Biomarkers in Neuropsychiatry最新文献_第2页

A systematic review of in vivo brain insulin resistance biomarkers in humans 人体内脑胰岛素抵抗生物标志物的系统综述

Q2 Medicine

Biomarkers in Neuropsychiatry

Pub Date : 2025-03-08 DOI: 10.1016/j.bionps.2025.100125

Graham Reid , Brendan Sargent , Sarah Bauermeister , Amanda Adler , Ivan Koychev

Type 2 diabetes mellitus (T2DM) is associated with an elevated risk of dementia, prompting interest into the concept of brain-specific insulin resistance. However, the brain's reliance on insulin-independent glucose transporters complicates attempts to measure in vivo brain insulin resistance using the definition of system-wide insulin resistance, which is based on glucose-insulin interactions. In this review, we explore three available biomarkers for evaluating in vivo brain-specific insulin resistance in humans: (1) correlating systemic insulin resistance with brain function, (2) examining functional brain changes after the administration of intranasal insulin, and (3) quantifying insulin signalling proteins in neuronally enriched blood-derived extracellular vesicles. Integrating evidence from these three approaches tentatively suggests for the first time that a comprehensive assessment of the brain's default mode network (DMN), combining these methodologies within a single study, may offer a useful biomarker to quantify in vivo brain-specific insulin resistance in humans. Correlating DMN responses to concentrations of pY-IRS-1 in blood-derived extracellular vesicles would corroborate evidence for a brain-specific biomarker and provide a scalable approach to detecting brain-specific insulin resistance in humans. This advancement would enable in vivo evaluations of insulin resistance in the central nervous system, akin to the precise measurements of systemic insulin resistance seen in T2DM. An established and clearly defined biomarker of in vivo brain insulin resistance in humans would permit further investigation into the links between diabetes and dementia, ultimately bolstering support for secondary dementia prevention by identifying those at higher risk for cognitive decline.

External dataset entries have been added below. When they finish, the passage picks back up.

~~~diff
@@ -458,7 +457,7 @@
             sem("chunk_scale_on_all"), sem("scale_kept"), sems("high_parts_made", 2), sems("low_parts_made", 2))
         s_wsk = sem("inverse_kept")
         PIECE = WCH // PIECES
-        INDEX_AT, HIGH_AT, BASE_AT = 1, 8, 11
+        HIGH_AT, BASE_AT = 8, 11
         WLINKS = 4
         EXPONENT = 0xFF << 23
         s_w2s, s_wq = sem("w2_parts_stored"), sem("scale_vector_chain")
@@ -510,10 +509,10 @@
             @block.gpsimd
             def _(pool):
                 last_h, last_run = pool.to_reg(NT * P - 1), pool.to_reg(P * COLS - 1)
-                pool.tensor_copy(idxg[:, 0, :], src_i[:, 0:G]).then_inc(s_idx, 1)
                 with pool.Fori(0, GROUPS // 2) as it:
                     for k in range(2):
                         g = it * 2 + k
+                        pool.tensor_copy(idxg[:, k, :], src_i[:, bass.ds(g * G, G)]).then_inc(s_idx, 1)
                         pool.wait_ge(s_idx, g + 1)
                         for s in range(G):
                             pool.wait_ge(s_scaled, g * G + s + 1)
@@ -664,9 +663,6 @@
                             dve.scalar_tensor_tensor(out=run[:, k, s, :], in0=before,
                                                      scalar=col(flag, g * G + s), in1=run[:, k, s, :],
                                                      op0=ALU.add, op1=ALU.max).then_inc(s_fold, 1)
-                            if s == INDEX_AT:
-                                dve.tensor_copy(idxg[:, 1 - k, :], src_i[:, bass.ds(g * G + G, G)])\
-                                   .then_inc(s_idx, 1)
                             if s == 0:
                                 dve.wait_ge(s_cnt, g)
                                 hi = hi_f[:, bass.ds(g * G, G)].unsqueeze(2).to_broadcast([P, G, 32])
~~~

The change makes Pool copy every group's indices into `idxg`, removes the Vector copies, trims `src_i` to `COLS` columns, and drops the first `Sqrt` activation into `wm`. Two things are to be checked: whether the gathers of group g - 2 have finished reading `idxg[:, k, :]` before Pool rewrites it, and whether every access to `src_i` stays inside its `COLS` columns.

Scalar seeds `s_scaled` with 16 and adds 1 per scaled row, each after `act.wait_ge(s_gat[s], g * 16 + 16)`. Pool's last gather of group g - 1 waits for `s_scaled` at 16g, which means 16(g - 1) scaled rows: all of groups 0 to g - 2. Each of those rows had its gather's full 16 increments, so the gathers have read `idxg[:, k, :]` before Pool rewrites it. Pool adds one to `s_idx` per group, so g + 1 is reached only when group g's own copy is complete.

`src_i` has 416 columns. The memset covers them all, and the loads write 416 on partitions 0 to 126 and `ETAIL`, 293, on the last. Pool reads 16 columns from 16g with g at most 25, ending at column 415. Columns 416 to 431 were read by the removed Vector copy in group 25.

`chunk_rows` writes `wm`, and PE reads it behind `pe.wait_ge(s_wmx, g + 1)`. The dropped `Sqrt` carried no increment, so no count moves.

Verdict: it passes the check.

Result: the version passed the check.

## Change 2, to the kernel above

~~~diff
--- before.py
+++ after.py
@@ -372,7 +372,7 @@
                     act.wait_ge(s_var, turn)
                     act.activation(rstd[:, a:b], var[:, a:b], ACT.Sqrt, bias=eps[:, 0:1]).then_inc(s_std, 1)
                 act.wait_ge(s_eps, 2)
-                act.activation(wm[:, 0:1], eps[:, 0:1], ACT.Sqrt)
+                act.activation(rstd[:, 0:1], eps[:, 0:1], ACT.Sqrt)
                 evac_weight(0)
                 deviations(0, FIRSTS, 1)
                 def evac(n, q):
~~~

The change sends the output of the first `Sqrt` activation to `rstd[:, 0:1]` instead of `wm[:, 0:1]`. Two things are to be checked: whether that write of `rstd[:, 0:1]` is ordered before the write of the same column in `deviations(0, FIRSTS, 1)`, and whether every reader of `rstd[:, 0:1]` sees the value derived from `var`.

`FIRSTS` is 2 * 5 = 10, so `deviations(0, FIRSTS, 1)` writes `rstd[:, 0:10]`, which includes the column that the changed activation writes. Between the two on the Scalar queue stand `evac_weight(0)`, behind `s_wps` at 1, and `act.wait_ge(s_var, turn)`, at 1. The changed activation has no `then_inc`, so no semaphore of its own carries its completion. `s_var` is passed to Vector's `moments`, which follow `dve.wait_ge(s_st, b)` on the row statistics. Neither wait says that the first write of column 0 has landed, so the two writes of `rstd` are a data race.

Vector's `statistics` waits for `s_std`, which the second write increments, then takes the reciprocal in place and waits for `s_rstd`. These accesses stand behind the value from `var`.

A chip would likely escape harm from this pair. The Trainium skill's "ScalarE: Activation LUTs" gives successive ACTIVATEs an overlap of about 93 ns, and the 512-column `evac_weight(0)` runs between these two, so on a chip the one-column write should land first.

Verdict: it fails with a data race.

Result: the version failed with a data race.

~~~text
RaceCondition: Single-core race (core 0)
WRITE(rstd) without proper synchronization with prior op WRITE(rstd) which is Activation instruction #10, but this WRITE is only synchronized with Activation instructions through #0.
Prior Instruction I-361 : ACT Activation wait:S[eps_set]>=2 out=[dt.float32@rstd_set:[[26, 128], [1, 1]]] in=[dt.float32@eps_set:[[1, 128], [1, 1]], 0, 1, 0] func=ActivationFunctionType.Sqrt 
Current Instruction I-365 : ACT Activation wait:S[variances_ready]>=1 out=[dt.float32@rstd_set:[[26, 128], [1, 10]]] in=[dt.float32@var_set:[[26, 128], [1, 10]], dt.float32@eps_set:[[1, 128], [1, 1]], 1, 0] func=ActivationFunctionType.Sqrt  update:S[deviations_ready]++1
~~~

2型糖尿病（T2DM）与痴呆风险升高相关，促使人们对脑特异性胰岛素抵抗的概念产生兴趣。然而，大脑对胰岛素不依赖型葡萄糖转运体的依赖使得使用基于葡萄糖-胰岛素相互作用的全系统胰岛素抵抗的定义来测量体内大脑胰岛素抵抗的尝试变得复杂。在这篇综述中，我们探索了三种可用的生物标志物来评估人类体内脑特异性胰岛素抵抗：(1)全身胰岛素抵抗与脑功能的相关性；(2)检测鼻内胰岛素给药后脑功能的变化；(3)量化神经元丰富的血源性细胞外囊泡中的胰岛素信号蛋白。综合这三种方法的证据，首次初步表明，在一项研究中结合这些方法，对大脑默认模式网络（DMN）进行全面评估，可能为量化人类体内脑特异性胰岛素抵抗提供有用的生物标志物。将DMN反应与血液来源的细胞外囊泡中pY-IRS-1的浓度相关联，将证实脑特异性生物标志物的存在，并为检测人类脑特异性胰岛素抵抗提供一种可扩展的方法。这一进展将使中枢神经系统胰岛素抵抗的体内评估成为可能，类似于在T2DM中看到的全身胰岛素抵抗的精确测量。人类体内脑胰岛素抵抗的生物标志物的建立和明确定义将允许进一步研究糖尿病和痴呆之间的联系，最终通过识别认知能力下降风险较高的人来支持继发性痴呆的预防。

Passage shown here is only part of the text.